#### Task:
Nothing but the lines from the one containing "span | 694.2 us |" through the one containing "### Why the", both included, should be given again, each exactly as written below.

#### Records provided:
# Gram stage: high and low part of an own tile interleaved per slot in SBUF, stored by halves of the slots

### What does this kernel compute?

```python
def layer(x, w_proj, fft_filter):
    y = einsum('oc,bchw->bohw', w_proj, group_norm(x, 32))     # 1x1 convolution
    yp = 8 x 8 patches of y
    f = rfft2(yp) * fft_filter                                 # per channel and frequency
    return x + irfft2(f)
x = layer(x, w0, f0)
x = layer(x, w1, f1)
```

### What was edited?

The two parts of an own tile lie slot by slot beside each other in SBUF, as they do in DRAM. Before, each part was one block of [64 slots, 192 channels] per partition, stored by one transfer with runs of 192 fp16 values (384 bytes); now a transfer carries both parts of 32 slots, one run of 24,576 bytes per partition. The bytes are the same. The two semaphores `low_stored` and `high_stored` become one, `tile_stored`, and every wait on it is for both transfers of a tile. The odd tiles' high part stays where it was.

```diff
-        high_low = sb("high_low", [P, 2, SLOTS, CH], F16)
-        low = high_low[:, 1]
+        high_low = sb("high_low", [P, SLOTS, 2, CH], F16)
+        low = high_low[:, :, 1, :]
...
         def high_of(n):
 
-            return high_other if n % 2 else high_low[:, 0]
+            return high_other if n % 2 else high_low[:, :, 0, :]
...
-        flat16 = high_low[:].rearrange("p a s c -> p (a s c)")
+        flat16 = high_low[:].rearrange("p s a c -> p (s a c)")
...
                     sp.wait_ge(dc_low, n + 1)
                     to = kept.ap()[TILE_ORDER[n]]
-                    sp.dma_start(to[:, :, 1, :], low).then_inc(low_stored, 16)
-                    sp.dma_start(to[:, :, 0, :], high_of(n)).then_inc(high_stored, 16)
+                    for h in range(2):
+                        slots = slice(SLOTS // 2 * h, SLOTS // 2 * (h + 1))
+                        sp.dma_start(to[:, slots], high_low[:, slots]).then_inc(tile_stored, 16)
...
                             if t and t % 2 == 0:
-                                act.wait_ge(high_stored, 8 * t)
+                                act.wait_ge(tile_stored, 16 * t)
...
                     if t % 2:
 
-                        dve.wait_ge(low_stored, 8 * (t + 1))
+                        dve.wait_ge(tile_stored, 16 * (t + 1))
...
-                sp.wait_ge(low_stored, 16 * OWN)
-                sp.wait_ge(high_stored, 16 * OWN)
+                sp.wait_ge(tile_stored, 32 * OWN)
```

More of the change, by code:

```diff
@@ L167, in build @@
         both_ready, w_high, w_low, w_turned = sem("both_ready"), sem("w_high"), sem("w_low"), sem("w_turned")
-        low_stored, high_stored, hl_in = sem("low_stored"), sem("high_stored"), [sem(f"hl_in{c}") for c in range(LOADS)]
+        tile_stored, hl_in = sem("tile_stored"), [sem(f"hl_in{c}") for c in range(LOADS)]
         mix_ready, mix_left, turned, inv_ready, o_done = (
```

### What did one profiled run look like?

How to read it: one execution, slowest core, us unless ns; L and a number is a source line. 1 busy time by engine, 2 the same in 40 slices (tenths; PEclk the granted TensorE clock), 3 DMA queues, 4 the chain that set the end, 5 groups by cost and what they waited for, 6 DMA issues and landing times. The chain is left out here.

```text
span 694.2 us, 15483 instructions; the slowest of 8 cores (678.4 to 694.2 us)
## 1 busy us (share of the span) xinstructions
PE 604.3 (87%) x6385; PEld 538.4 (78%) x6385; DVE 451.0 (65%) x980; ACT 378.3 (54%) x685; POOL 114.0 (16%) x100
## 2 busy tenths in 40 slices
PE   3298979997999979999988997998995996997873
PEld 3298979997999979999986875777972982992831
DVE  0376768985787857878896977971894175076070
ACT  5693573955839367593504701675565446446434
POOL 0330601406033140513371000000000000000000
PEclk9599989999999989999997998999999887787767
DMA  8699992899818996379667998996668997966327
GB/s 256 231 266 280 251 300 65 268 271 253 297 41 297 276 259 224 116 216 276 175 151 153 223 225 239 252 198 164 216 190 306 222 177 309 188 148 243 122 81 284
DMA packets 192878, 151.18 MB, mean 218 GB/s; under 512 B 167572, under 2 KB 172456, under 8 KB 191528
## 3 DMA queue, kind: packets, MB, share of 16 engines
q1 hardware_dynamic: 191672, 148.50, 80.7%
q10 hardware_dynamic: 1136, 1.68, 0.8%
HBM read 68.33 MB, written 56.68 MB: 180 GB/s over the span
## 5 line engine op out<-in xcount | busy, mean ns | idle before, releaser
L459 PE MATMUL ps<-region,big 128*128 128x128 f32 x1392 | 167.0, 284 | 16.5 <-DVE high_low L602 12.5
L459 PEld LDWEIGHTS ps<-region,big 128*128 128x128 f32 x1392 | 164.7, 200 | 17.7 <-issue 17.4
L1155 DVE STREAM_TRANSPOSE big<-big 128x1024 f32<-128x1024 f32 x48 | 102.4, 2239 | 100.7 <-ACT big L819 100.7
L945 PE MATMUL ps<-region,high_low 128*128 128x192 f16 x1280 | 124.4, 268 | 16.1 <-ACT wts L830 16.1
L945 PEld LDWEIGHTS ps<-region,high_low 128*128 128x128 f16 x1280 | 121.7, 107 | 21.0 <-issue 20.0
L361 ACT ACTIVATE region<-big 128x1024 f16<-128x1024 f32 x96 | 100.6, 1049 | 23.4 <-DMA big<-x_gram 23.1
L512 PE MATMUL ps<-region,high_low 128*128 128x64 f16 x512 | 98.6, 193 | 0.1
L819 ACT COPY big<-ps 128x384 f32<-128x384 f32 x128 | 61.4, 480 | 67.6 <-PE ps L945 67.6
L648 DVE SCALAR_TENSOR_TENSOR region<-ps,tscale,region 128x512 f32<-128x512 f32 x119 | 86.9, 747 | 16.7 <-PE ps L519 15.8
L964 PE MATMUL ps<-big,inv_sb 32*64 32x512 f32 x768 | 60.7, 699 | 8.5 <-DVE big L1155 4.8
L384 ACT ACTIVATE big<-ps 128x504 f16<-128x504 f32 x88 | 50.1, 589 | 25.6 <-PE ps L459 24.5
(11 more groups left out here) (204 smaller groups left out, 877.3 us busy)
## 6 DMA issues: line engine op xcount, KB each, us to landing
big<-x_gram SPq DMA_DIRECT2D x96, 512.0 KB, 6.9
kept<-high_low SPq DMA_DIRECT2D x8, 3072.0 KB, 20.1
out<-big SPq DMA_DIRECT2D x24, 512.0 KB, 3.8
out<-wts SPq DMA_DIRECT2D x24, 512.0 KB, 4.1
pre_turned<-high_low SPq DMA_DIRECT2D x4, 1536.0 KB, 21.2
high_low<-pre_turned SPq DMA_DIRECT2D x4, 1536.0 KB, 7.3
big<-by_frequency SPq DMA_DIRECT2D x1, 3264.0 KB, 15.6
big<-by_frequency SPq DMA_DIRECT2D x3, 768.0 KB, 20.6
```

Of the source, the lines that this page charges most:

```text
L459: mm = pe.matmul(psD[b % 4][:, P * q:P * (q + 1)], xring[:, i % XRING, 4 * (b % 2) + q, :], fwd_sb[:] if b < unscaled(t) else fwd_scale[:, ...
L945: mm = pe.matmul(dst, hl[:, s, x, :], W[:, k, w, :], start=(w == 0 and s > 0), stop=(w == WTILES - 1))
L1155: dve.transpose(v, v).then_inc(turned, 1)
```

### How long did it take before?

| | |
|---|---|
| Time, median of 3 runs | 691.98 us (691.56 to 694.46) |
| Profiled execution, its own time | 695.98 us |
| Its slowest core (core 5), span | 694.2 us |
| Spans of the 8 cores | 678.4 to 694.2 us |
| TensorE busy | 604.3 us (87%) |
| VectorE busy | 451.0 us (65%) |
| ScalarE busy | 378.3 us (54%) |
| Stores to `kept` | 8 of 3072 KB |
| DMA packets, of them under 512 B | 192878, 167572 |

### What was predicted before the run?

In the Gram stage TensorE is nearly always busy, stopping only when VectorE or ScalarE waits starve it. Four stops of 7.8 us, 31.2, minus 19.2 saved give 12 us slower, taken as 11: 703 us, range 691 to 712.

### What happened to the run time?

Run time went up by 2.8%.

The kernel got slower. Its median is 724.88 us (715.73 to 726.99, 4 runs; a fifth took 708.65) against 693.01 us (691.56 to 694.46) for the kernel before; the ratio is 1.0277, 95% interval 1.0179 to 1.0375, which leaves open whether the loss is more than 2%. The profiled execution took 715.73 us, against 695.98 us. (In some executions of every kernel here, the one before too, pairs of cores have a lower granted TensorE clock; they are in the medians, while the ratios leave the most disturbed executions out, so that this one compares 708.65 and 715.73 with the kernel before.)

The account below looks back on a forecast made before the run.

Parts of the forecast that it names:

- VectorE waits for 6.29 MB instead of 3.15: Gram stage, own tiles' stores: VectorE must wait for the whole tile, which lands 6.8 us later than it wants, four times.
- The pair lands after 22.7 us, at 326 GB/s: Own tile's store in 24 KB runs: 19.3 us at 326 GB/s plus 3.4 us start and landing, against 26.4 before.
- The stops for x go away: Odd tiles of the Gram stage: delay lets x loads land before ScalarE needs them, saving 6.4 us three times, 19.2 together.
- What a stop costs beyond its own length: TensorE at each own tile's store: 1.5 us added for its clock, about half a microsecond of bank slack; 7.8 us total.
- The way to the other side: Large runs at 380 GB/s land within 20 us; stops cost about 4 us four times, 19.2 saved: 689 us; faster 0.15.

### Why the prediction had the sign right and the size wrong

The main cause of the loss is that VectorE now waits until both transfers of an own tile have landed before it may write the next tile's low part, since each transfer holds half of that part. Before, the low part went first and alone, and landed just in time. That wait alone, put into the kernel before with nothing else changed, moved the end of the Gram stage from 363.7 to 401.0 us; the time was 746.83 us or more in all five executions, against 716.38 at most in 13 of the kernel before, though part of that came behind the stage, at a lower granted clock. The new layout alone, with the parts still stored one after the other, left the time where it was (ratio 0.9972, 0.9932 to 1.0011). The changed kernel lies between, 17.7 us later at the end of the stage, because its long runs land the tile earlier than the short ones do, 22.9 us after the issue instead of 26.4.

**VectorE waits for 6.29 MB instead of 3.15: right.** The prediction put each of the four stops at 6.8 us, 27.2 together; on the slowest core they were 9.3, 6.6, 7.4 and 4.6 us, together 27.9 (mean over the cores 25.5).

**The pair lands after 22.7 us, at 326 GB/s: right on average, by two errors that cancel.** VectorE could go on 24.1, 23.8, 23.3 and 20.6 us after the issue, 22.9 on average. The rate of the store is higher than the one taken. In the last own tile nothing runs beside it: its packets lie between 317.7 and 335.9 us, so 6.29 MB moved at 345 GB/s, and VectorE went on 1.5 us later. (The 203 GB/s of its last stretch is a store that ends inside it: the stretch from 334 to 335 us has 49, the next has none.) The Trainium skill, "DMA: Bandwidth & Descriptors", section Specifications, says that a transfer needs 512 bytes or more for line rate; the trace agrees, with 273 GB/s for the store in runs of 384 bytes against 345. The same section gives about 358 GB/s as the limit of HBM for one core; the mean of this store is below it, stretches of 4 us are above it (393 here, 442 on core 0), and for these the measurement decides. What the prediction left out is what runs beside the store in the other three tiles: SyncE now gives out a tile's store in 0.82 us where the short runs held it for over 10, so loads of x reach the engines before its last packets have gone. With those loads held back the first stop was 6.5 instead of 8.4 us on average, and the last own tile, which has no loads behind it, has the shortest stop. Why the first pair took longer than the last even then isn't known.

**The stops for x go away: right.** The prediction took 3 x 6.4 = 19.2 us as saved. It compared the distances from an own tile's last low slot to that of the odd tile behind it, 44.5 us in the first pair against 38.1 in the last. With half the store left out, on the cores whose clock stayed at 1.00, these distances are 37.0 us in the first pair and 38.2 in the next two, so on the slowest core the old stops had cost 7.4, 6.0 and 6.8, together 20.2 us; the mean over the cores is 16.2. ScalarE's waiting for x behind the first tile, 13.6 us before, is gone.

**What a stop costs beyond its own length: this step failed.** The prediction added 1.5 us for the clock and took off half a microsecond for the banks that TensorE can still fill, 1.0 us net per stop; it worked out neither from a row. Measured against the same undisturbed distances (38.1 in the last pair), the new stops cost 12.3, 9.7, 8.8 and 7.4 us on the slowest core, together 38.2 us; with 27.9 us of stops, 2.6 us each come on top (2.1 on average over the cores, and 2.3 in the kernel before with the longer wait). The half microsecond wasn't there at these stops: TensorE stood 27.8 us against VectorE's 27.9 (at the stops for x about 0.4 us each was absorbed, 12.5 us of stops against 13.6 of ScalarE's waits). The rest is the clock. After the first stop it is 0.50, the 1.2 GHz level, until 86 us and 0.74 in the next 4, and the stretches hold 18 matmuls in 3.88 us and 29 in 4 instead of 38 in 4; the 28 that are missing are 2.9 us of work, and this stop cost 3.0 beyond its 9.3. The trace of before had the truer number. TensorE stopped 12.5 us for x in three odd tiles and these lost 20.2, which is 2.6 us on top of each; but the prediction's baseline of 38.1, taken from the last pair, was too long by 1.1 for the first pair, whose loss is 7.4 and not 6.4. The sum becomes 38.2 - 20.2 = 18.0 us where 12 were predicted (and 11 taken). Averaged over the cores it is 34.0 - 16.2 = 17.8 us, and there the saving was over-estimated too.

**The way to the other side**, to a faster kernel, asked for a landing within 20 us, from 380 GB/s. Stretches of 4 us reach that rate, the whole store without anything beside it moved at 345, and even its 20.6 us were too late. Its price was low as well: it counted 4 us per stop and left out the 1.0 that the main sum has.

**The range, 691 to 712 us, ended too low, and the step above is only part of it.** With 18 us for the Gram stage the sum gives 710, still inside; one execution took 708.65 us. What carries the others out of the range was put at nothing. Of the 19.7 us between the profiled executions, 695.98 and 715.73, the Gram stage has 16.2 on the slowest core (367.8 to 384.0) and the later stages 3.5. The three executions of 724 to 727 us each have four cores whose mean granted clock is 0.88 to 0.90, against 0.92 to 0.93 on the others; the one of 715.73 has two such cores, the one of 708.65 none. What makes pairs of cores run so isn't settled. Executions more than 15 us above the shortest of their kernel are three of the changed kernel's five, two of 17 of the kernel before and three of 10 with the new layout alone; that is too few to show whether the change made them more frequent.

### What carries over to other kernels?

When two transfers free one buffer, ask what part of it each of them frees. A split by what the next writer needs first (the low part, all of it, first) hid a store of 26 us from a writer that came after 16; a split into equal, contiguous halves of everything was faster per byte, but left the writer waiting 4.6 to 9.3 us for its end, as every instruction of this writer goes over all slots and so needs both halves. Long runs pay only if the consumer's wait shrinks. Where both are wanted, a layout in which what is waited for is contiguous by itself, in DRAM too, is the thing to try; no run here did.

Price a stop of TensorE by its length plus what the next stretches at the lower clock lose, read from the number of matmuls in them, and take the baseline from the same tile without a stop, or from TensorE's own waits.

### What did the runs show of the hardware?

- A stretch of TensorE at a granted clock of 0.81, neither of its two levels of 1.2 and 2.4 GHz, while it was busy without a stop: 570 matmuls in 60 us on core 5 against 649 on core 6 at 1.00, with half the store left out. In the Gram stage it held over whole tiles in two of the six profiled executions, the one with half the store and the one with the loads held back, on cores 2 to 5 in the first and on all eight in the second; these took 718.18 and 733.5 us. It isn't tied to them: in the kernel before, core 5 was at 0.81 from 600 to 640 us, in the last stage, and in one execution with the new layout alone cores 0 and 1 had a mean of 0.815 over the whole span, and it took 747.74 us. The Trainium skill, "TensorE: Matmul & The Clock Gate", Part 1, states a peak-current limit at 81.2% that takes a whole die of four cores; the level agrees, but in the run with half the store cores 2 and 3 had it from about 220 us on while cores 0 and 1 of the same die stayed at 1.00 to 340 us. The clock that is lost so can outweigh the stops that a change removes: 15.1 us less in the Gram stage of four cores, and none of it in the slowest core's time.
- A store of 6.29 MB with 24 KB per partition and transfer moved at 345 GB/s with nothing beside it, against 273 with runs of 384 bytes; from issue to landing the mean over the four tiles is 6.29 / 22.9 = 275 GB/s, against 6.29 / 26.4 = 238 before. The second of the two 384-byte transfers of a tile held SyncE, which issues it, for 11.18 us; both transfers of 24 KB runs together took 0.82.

#### Finished exercise:
| Its slowest core (core 5), span | 694.2 us |
| Spans of the 8 cores | 678.4 to 694.2 us |
| TensorE busy | 604.3 us (87%) |
| VectorE busy | 451.0 us (65%) |
| ScalarE busy | 378.3 us (54%) |
| Stores to `kept` | 8 of 3072 KB |
| DMA packets, of them under 512 B | 192878, 167572 |

### What was predicted before the run?

In the Gram stage TensorE is nearly always busy, stopping only when VectorE or ScalarE waits starve it. Four stops of 7.8 us, 31.2, minus 19.2 saved give 12 us slower, taken as 11: 703 us, range 691 to 712.

### What happened to the run time?

Run time went up by 2.8%.

The kernel got slower. Its median is 724.88 us (715.73 to 726.99, 4 runs; a fifth took 708.65) against 693.01 us (691.56 to 694.46) for the kernel before; the ratio is 1.0277, 95% interval 1.0179 to 1.0375, which leaves open whether the loss is more than 2%. The profiled execution took 715.73 us, against 695.98 us. (In some executions of every kernel here, the one before too, pairs of cores have a lower granted TensorE clock; they are in the medians, while the ratios leave the most disturbed executions out, so that this one compares 708.65 and 715.73 with the kernel before.)

The account below looks back on a forecast made before the run.

Parts of the forecast that it names:

- VectorE waits for 6.29 MB instead of 3.15: Gram stage, own tiles' stores: VectorE must wait for the whole tile, which lands 6.8 us later than it wants, four times.
- The pair lands after 22.7 us, at 326 GB/s: Own tile's store in 24 KB runs: 19.3 us at 326 GB/s plus 3.4 us start and landing, against 26.4 before.
- The stops for x go away: Odd tiles of the Gram stage: delay lets x loads land before ScalarE needs them, saving 6.4 us three times, 19.2 together.
- What a stop costs beyond its own length: TensorE at each own tile's store: 1.5 us added for its clock, about half a microsecond of bank slack; 7.8 us total.
- The way to the other side: Large runs at 380 GB/s land within 20 us; stops cost about 4 us four times, 19.2 saved: 689 us; faster 0.15.

### Why the prediction had the sign right and the size wrong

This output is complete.